Dans la première séquence de "Vie et mort", Jean de Gray s’imagine être un autre lui-même, « contemple dans ses propres yeux sa peau, son corps », ce que commente le narrateur,

                                     La fin d’un monde, ou sa révélation, sera une affaire de doubles,
                                     reproduction, duplicata, calque, miroir, télévision.

Le même Jean de Gray, prenant un taxi, s’aperçoit que le chauffeur lui ressemble et s’interroge, « Tous les personnages sont-ils interchangeables ? ». Jusqu’à un certain point, sans aucun doute. Reviennent constamment les miroirs, les reflets, les illusions d’optique, les rétroviseurs, les caméras, les écrans ; à voir deux femmes qui se ressemblent mais d’âge différent, comment être sûr qu’il s’agit d’une mère et de sa fille ou de la même femme à des âges différents ? Cet aspect à la limite du fantastique apparaît dans d’autres séquences ; tel personnage ne dessine que des dessins de planches anatomiques, fasciné non par le corps humain mais par son imitation, par les « images d’images » ; tel autre semblerait manquer d’un double et se demande, « Que se passe-t-il dans mon studio quand je n’y suis pas ? » La réalité souvent saisie par sa reproduction, par ce que l’on voit dans le cadre que forme la fenêtre ou par le biais de tableaux : de tableaux, ceux de Géricault ou de Delacroix — pour ce dernier, il s’agit de La mort de Sardanapale, tableau de morts violentes présentes aussi dans le livre.

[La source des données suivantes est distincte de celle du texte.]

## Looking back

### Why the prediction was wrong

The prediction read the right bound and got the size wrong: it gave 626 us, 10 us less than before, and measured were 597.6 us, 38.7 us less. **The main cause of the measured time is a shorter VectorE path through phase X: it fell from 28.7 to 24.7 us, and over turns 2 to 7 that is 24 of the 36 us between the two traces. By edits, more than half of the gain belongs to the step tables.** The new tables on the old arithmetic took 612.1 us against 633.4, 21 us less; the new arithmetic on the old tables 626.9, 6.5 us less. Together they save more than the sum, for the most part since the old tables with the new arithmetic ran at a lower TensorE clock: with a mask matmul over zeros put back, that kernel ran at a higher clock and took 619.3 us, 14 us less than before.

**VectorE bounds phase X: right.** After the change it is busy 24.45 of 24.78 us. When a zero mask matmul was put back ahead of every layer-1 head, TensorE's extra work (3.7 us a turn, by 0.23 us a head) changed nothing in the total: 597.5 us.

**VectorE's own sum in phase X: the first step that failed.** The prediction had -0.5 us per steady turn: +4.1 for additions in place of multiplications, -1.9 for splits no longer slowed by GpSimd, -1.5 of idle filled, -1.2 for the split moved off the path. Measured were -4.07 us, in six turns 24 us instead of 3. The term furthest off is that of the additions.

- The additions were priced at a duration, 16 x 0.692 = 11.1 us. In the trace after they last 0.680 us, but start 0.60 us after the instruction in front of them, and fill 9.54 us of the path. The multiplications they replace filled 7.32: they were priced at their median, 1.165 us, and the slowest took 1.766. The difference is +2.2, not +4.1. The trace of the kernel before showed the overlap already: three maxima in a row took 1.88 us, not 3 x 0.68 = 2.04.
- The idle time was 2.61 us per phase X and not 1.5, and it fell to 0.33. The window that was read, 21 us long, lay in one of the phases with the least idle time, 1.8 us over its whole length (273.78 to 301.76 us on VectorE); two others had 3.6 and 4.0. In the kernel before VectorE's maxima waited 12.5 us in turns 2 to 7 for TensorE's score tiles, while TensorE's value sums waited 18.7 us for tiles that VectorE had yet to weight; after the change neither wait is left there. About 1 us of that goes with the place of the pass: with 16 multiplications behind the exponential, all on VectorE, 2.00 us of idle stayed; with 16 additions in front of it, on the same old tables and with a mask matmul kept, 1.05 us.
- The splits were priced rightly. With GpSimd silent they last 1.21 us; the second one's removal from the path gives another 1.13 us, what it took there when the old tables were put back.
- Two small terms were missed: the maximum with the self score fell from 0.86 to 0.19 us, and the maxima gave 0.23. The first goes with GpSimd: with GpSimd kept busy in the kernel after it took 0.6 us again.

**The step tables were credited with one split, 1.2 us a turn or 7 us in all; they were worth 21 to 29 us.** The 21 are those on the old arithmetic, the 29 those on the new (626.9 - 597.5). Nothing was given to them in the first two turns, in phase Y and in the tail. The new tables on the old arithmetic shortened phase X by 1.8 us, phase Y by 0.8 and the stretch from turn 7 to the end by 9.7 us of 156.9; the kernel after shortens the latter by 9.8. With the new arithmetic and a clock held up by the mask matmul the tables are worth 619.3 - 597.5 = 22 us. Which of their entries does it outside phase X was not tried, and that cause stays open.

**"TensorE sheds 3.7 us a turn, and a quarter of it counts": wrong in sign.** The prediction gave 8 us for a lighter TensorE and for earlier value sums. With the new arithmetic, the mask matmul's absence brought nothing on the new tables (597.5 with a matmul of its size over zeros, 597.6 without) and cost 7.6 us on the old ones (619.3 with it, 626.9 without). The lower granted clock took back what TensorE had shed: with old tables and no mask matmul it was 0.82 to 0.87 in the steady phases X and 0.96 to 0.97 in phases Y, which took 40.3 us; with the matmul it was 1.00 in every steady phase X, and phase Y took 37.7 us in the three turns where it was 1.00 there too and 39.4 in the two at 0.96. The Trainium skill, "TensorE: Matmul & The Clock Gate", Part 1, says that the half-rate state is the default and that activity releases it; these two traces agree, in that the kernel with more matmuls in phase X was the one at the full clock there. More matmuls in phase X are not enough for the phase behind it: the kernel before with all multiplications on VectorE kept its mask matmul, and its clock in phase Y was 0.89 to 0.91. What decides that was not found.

Une photographie d’une pie décomposée, de Gisèle Freund, décide un homme à se suicider, « parce qu’en finir avec soi-même est aussi raisonnable ou déraisonnable que de ne pas le faire » et, poursuit le narrateur, « rien dans la vie n’est décidable ni indécidable ni visible ni invisible ». Une femme se noie avec ses enfants, un homme se suicide, des corps « se décomposent » ou, chez un peintre, « se métamorphosent en charognes », comme si après la hantise du double il y avait un mouvement inverse vers la disparition. Ce peintre travaille les « bords : de la mort et de la folie » et un écrivain entend se mettre « en retrait » et « écrire depuis les bords du monde ». L’espace dans lequel évoluent plusieurs personnages a souvent l’aspect d’un décor, toujours le même : parc ou jardin et, surtout, « échiquier de dalles », « damier noir et blanc du carrelage » (le damier de Damien) — deux couleurs récurrentes, comme dans les films N&B — et, en même temps, grande abondance des couleurs, ce que souligne une scène où, dans l’étreinte, une femme sort de sa bouche « un monde virtuel fait de couleurs vives, de monstres et de livres ».

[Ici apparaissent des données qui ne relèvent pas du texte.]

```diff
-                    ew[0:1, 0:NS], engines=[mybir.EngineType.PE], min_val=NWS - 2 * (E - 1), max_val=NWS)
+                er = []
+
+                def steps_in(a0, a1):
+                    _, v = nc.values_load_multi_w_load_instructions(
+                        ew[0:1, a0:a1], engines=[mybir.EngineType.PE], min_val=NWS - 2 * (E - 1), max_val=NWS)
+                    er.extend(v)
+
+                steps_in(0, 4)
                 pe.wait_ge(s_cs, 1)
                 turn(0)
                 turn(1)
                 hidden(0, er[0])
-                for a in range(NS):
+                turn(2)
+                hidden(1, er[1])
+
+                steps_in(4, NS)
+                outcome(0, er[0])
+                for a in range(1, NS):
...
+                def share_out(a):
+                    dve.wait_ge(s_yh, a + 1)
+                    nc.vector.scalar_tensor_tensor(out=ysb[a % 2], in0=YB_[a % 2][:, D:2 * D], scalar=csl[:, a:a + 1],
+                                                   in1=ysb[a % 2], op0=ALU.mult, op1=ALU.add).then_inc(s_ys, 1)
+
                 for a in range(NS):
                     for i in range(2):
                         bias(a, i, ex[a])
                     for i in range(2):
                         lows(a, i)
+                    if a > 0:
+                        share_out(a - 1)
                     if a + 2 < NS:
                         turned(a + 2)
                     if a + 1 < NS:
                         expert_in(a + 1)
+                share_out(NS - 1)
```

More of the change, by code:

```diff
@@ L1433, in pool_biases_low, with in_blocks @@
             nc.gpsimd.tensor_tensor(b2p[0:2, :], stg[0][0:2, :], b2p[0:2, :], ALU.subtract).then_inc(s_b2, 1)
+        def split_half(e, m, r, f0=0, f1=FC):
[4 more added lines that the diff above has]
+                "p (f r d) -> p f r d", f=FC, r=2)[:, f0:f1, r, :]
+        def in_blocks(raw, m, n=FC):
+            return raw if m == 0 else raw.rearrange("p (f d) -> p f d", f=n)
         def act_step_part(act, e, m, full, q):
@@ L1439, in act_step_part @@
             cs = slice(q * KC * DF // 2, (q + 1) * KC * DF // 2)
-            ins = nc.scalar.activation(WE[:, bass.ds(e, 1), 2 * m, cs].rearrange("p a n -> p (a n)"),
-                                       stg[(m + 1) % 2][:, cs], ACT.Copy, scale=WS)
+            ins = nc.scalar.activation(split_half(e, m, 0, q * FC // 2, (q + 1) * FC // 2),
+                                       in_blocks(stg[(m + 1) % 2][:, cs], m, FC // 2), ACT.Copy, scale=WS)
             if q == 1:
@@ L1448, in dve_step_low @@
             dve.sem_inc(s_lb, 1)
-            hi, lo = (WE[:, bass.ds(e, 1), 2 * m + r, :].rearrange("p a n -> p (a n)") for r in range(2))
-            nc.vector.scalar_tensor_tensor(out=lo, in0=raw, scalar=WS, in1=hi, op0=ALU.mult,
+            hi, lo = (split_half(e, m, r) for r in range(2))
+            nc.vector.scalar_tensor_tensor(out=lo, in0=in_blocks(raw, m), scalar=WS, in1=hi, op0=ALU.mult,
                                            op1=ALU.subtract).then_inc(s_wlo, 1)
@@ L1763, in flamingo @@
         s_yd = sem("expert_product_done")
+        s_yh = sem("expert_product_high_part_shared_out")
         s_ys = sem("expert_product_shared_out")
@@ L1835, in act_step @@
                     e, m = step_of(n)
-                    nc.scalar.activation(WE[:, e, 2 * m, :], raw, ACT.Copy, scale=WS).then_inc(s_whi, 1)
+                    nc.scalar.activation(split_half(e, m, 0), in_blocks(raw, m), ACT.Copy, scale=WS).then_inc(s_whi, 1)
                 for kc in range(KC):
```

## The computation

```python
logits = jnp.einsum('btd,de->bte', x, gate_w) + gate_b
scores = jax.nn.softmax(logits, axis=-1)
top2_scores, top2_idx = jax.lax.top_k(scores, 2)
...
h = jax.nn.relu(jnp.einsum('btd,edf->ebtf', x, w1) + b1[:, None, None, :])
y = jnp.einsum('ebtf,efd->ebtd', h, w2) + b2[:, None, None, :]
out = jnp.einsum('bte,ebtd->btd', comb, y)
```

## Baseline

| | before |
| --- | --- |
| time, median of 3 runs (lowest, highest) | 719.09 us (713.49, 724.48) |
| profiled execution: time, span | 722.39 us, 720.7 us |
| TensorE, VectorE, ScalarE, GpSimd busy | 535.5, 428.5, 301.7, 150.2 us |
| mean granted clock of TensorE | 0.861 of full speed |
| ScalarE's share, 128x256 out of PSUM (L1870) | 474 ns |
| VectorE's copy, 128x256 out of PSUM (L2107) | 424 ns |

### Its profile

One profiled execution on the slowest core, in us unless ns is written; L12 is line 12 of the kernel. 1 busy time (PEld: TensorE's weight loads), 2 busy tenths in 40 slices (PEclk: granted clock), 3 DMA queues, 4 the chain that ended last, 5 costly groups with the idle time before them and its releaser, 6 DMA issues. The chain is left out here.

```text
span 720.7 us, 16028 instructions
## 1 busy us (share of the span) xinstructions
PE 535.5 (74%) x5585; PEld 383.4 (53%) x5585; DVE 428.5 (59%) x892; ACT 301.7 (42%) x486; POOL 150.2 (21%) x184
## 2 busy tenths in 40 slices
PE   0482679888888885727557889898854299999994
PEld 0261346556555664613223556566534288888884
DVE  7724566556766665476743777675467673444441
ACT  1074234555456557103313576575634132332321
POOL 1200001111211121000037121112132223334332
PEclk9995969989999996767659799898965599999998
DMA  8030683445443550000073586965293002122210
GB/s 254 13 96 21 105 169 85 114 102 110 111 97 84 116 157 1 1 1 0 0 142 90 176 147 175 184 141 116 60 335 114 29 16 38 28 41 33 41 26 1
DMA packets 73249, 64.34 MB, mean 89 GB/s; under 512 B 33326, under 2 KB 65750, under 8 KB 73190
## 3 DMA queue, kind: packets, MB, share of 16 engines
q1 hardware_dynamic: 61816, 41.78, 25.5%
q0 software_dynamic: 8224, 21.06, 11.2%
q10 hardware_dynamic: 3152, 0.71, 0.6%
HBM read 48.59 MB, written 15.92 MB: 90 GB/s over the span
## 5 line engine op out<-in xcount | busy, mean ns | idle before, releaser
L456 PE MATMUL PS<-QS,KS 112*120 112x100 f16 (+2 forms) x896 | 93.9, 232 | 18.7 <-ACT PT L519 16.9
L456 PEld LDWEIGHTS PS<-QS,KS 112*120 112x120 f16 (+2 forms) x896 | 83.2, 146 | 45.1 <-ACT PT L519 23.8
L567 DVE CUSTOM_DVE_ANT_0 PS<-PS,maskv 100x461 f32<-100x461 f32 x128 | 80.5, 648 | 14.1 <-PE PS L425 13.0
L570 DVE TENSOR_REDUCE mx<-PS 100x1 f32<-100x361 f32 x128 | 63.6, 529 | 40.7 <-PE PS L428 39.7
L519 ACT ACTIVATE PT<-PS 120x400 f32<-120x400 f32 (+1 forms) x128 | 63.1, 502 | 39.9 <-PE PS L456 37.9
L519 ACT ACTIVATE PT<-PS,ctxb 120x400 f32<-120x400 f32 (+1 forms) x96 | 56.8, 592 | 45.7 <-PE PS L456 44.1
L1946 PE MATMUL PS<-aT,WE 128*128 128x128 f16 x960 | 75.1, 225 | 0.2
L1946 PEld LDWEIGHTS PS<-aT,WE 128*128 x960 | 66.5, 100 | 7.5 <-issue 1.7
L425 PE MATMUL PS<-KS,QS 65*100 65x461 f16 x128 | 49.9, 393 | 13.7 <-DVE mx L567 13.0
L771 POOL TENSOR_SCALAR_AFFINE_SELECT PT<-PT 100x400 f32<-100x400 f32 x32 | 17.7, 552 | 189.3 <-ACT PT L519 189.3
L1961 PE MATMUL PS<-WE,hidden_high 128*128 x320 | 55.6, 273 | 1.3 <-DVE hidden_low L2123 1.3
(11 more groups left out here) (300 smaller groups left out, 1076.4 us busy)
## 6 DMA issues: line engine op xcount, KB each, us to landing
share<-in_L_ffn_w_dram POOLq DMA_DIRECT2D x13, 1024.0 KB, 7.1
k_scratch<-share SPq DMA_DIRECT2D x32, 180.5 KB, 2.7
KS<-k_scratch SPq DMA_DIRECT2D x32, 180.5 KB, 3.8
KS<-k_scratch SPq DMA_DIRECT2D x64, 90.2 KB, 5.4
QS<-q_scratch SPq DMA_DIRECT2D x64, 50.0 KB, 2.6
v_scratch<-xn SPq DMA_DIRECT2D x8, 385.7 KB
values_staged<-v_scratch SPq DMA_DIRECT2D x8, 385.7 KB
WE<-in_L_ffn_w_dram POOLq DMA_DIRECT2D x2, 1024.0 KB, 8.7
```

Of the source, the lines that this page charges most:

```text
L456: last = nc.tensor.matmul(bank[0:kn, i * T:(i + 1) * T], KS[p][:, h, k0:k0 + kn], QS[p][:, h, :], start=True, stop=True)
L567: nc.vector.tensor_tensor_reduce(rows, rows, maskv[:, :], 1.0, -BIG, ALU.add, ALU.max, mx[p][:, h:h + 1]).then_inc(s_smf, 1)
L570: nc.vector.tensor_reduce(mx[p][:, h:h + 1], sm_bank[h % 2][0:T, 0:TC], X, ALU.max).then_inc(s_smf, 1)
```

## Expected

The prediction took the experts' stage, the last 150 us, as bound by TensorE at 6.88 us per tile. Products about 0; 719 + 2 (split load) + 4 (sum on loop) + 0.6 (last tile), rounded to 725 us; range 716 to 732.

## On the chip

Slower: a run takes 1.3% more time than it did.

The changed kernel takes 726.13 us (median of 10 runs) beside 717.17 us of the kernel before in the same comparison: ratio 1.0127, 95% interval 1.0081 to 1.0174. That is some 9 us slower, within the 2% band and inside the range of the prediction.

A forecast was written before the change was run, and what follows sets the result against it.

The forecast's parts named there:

Le "je" qui rapporte les récits de Damien souhaite le retour d’Athanase, que le lecteur n’a pas rencontré dans les « ténèbres d’un labyrinthe en fragments ». Chaque nouvelle lecture de cette Vie d’Athanase Shurail conduit à de nouvelles découvertes et questions : on ne sait si le narrateur, qui a rassemblé l’ensemble, s’efface devant Alexandre Castant quand, à la fin du livre, on lit les dates « 1996-1999, 2019 » — Alexandre Castant a publié plusieurs livres sur l’image et la photographie.

Alexandre Castant, Mort d’Athanase Shurail, Tarabuste, collection Brèves rencontres, 114 p., 11 €. Cette note de lecture a été publiée par Sitaudis le 9 juin 2020.